For the last week or so, I have been working on the finishing touches of my latest book, “Part of Me”. Among the things I’ve been working on is editing the foreword written by a new friend artist Rod Jones. As an independent publisher, it’s up to me to do everything, including editing my own foreword. So can I say it’s a little embarrassing to sit down to read and edit words telling what a gifted and insightful person you are.
My background is well documented, I took pain that was buried deep and dug it up for all the world to read. I am an imperfect man. I have made and continue to make mistakes every day. It’s really hard for me to take compliments. While the layers of myself may say otherwise, the verbal abuse and self-abuse I have suffered take their toll.

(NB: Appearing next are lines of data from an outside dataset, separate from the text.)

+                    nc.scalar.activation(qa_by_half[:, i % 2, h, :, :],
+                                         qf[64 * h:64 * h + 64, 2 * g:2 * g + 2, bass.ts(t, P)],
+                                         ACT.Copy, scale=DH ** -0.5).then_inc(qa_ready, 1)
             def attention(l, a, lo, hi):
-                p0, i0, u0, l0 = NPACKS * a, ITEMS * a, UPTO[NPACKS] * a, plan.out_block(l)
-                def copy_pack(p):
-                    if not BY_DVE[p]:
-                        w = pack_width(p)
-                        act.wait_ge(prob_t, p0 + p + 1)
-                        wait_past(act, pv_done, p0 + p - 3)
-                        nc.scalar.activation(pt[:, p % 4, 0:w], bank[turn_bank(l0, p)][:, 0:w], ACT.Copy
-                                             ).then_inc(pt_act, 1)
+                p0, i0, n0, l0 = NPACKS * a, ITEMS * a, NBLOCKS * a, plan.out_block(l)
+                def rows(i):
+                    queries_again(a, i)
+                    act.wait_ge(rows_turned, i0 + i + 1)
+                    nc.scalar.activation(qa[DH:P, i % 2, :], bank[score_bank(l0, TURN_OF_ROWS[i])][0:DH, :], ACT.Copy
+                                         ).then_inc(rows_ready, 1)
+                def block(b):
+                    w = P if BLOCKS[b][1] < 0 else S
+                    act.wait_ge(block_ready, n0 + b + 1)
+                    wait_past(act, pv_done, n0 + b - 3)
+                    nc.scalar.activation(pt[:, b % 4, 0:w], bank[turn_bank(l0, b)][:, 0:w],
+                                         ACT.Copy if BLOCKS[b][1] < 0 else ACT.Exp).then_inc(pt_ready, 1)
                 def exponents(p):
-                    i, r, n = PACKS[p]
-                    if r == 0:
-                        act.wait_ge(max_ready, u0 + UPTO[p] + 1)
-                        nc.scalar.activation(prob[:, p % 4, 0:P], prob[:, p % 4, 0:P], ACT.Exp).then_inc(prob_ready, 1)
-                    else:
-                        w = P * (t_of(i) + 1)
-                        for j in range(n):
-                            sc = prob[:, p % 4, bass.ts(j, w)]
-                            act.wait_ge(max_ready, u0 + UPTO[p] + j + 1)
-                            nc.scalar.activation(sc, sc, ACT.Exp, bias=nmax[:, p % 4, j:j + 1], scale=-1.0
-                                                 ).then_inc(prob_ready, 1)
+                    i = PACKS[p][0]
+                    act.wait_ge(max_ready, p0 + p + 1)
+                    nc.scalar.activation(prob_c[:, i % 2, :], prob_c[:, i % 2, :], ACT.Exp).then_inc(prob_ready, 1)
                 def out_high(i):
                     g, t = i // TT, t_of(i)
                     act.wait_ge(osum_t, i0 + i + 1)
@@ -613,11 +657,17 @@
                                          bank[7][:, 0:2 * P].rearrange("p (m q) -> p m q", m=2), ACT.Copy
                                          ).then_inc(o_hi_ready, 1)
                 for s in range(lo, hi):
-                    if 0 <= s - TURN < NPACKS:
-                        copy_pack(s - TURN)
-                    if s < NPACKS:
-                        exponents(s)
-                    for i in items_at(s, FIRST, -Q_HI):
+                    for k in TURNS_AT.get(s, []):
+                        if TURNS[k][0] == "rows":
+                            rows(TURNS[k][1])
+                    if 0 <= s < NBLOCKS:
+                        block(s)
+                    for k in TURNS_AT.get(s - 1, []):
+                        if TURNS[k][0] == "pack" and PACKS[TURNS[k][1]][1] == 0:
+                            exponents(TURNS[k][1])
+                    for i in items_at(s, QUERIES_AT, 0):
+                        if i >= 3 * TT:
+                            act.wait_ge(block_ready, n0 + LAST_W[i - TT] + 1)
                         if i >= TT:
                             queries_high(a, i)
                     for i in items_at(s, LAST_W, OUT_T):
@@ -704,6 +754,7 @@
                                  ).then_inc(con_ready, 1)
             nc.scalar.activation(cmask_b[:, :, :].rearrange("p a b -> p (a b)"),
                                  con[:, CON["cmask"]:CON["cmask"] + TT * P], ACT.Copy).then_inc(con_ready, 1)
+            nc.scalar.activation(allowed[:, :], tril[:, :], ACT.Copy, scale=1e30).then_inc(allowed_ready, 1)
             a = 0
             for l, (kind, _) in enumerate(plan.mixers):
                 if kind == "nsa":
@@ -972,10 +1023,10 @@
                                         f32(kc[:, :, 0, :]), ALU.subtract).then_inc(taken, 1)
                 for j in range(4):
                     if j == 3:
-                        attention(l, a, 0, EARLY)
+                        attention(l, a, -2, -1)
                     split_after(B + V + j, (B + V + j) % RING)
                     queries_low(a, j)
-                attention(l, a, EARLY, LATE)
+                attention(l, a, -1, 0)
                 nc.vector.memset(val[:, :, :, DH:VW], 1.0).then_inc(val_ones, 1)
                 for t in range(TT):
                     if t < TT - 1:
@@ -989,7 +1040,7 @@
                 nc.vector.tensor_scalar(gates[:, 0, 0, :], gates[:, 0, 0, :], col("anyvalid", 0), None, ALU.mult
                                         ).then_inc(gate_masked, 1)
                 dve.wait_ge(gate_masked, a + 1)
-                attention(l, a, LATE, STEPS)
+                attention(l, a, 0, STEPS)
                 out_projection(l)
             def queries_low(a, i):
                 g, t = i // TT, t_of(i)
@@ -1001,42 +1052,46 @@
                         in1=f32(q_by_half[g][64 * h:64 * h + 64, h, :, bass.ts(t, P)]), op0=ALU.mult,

Cleaning old scabs is a hard and painful process. It requires a delicate touch, which if done incorrectly can make things worse. I’ve been feeling a bit unworthy of the task I have taken on. The telling of my journey is far from complete. Often, I can find myself crawl into a very, very dark place. It’s that secret place where the darkest and most painful parts of me live. And like a wounded animal it often lashes out.
This isn’t a very positive way of promoting a product, but it is what it is. While I would love to see my work be successful, that has never been my ultimate goal. My goal was to find myself and let go of all the poison I’ve kept inside. I’ve seen and read about a lot of people that seem to have it all together. Only to discover they were no different than myself. Find yourself an outlet, be honest with yourself, forgive yourself, and forgive others. Being angry or sad all the time isn’t life. But being self-aware and balanced is.